My favorite is the one called "Dearth," which tells the story of a woman who wakes up one morning to find seven potatoes in a pot on her stove. She didn't order these potatoes or buy them in the store -- she doesn't even particularly like potatoes -- so she throws them out.

They come back the next day.

This repeats for several days, as she grows more frustrated by their existence and tries a number of different ways to get rid of them, even mailing them to Ireland.

During the struggle, the potatoes start growing into little potato babies: "Her heart pulled its curtain as she held each potato up to the bare hanging lightbulb and looked at its hint of neck, its almost torso, its small backside. Each of the seven had ten very tiny indented toes and ten whispers of fingertips."

She still tries to get rid of them, even resorting to eating one. When only six come back the next day, she is horrified and wracked with grief.

By the eighth month, the potato babies are fully formed, and in the nine month, they come tumbling out of the pot and are these moving, living things. She steadfastly ignores them and eventually buries them in the backyard, reasoning that they belong in the ground anyway. It's then that she feels like something is missing in her life: "She sat for long spells, over the course of the next week, and watched the sky drift overhead. It all felt very familiar, and she recognized the shape and texture of her life before, but it was if someone had put her old life in the laundry and washed it wrong."

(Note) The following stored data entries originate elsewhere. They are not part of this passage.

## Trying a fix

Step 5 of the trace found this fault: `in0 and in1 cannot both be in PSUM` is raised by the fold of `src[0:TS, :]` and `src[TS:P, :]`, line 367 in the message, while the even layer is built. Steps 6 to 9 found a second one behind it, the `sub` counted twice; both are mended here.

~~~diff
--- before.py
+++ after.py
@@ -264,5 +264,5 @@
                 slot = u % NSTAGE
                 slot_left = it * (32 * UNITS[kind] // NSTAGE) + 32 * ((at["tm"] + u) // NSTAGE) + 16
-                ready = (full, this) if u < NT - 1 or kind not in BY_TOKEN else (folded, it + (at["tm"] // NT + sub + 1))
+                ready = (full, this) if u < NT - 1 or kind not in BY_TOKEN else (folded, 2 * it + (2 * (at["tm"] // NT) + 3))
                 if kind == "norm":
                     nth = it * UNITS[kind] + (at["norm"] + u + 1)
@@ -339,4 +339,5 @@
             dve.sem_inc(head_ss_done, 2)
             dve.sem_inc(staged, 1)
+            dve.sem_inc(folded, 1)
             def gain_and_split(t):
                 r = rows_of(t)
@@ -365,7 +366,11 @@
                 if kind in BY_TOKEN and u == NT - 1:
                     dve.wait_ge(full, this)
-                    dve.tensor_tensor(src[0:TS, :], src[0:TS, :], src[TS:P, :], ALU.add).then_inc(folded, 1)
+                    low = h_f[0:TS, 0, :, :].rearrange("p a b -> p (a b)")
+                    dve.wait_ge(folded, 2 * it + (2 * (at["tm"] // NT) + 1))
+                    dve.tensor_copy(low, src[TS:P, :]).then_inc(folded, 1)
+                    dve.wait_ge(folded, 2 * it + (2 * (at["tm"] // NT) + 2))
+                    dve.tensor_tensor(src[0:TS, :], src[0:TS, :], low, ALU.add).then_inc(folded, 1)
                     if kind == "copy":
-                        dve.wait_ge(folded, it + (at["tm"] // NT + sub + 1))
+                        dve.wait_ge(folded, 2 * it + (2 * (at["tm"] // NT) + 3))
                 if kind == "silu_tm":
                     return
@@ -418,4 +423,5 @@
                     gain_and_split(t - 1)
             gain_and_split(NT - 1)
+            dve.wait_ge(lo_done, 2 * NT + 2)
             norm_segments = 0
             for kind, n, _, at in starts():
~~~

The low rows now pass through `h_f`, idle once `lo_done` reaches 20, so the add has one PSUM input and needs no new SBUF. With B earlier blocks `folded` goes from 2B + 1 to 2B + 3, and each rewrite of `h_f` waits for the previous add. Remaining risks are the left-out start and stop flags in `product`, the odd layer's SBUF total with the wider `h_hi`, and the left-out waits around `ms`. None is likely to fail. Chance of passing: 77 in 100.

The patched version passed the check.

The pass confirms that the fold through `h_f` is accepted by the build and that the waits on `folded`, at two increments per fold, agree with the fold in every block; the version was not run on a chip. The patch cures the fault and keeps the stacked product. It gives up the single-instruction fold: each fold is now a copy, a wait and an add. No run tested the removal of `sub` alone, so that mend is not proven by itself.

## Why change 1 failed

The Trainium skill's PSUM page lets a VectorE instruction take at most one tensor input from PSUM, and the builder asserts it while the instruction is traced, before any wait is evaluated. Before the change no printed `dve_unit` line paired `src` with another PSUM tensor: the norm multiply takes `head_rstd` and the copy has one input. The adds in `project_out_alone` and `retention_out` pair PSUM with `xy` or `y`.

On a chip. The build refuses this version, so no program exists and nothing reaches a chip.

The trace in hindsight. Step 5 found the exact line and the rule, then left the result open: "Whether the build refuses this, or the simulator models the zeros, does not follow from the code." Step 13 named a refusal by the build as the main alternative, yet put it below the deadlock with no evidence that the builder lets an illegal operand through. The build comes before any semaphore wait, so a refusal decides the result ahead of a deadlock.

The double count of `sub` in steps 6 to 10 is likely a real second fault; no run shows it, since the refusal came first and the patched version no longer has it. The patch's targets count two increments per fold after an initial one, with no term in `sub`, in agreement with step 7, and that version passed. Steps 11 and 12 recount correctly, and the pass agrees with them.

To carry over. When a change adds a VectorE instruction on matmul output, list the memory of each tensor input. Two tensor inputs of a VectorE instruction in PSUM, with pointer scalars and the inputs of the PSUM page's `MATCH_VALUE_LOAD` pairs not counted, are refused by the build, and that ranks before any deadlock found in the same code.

At the end of the week she digs them back up and the potato children are fine. She takes them to the cemetary to visit the graves of her mother, father and brother, and on the way home, it rains. The potato children are entranced by the rain. And it is here where the author writes some of the most beautiful prose I've ever read:

"They seemed to enjoy it, tilting their faces to the sky. She had never seen them wet before, and rain, falling on their dirty potato bodies, smelled just like Mother at the sink, washing. Mother, who had died so many years ago, now as vivid as actual, scrubbing potatoes at the kitchen sink before breakfast. How many times had she done that? Year after year after year. Lighting the new fire of the morning. Humming. Her skirt so easy on her waist. Her hands so confident at the sink. They were that memory, created. Holding their potato hands up, they let the rain pour down their potato arms, their potato knees and legs, and the woman breathed in the smell of them, over and over, as deeply as she could. For here was grandmother, greeting her grandchildren, gathering them in her arms, and covering their wide faces with kisses."